From the Kielian Lab - Aihua Zheng, Fei Yuan, Lara M. Kleinfelter, & Margaret Kielian. A toggle switch controls the low pH-triggered rearrangement and maturation of the dengue virus envelope proteins. Nature Communications 5, Article number: 3877 doi:10.1038/ncomms4877.
• Formation of infectious dengue virus in host cells requires a rearrangement of viral envelope proteins that is triggered by the acidic environment within secretory vesicles. Here we describe the molecular mechanism underlying such rearrangement.
From the Ye Lab - Wei X, Xu M, Wei Y, Huang F, Zhao T, Li X, Feng R, Ye BH. The addition of rituximab to CHOP therapy alters the prognostic significance of CD44 expression. J Hematol Oncol. 2014 Apr 16;7(1):34. [Epub ahead of print]
• Although focused on one marker in lymphomas, this study adds to the notion that cancer prognostic models need to be constantly revised as the therapies evolve.
From the Stanley Lab - Yuan F, Snapp EL, Novikoff PM, Suadicani SO, Spray DC, Potvin B, Wolkoff AW, Stanley P. Human liver cell trafficking mutants: characterization and whole exome sequencing. PLoS One. 2014 Jan 23;9(1):e87043. doi: 10.1371/journal.pone.0087043. eCollection 2014.
• Liver cell mutants defective in endocytosis and trafficking were analyzed by exome sequencing. A new dominant mutation in RAB22A (I34F) contributed to the Trf4 phenotype.
From the Schildkraut Lab - Gerhardt J, Tomishima MJ, Zaninovic N, Colak D, Yan Z, Zhan Q, Rosenwaks Z, Jaffrey SR, and C.L. Schildkraut. The DNA replication program is altered at the FMR1 locus in fragile X embryonic stem cells. Molecular Cell 53(1):19-31 (2014) PMID: 24289922.
• This study provides evidence that the DNA replication fork direction is critically involved in CGG repeat expansion, the underlying cause of fragile X syndrome.
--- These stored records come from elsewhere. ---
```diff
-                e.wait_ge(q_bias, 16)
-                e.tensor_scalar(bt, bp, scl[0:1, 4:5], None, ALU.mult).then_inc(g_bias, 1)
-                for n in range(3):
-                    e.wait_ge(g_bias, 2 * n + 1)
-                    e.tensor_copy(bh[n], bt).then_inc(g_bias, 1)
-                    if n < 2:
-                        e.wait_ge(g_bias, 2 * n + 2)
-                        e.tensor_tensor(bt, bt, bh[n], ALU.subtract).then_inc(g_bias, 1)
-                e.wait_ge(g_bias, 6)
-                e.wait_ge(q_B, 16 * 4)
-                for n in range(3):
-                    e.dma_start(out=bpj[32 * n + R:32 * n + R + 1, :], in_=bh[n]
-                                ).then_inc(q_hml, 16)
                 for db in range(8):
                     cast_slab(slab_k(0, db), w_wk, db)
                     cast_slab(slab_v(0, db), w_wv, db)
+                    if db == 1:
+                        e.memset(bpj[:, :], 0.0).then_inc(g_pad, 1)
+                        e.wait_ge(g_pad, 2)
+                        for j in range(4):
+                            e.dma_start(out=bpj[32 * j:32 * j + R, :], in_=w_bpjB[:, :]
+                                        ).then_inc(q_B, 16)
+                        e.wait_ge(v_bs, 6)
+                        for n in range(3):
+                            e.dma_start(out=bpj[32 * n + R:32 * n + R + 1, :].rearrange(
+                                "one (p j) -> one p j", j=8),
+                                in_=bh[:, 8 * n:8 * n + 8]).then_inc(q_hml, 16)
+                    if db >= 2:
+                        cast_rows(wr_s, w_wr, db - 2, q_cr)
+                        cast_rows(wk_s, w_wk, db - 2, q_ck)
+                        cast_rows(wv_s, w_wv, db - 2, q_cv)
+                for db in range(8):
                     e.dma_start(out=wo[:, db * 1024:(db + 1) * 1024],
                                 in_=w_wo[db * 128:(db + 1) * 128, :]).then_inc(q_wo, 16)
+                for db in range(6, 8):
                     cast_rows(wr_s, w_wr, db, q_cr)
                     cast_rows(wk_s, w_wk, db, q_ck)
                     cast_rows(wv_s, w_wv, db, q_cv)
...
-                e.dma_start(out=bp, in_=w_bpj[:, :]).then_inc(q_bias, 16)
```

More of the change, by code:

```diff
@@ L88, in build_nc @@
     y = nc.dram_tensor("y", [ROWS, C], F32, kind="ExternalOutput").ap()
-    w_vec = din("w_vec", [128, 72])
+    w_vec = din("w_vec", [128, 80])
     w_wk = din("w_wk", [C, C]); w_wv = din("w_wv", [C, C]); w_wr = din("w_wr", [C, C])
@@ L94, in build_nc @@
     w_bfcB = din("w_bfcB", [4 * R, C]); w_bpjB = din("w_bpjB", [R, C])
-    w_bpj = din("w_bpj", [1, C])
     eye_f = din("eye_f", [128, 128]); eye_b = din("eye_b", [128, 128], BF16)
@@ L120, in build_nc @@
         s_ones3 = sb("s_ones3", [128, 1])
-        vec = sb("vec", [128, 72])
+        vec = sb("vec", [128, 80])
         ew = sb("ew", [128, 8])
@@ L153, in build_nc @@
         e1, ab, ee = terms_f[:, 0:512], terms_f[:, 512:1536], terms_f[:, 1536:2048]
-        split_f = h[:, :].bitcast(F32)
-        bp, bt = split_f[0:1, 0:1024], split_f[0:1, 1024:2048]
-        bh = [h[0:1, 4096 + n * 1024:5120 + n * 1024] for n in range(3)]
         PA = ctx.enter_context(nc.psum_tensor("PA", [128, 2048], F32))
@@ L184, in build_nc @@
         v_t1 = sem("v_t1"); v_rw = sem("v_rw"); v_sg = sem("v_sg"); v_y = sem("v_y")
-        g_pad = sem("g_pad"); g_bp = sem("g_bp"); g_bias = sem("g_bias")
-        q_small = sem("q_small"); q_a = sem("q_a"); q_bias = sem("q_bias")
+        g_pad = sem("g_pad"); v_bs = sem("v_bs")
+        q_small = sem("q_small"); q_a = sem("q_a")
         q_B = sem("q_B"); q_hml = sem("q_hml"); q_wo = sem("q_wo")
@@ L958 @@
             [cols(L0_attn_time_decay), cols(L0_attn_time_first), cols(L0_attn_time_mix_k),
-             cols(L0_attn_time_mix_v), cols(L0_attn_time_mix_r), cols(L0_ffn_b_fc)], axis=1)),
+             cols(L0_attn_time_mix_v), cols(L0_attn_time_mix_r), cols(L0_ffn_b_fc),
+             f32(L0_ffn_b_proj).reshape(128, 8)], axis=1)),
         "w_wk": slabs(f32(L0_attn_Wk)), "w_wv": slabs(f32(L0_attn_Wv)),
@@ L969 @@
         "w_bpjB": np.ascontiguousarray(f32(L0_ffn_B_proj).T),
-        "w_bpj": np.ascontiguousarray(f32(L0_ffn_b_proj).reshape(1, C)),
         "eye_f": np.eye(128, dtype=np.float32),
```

From the Kielian Lab - Ooi, Y.S.*, K.M. Stiles*, C.Y. Liu*, G.M. Taylor, and M. Kielian. Genome-wide RNAi screen identifies novel host proteins required for alphavirus entry. *Equal contribution. PLoS Pathogens 9 (12): e1003835. (2013) PMID: 24367265.
• Using a whole genome siRNA screen, we identified and defined the mechanism of FUZ and TSPAN9, two novel host proteins that promote alphavirus entry.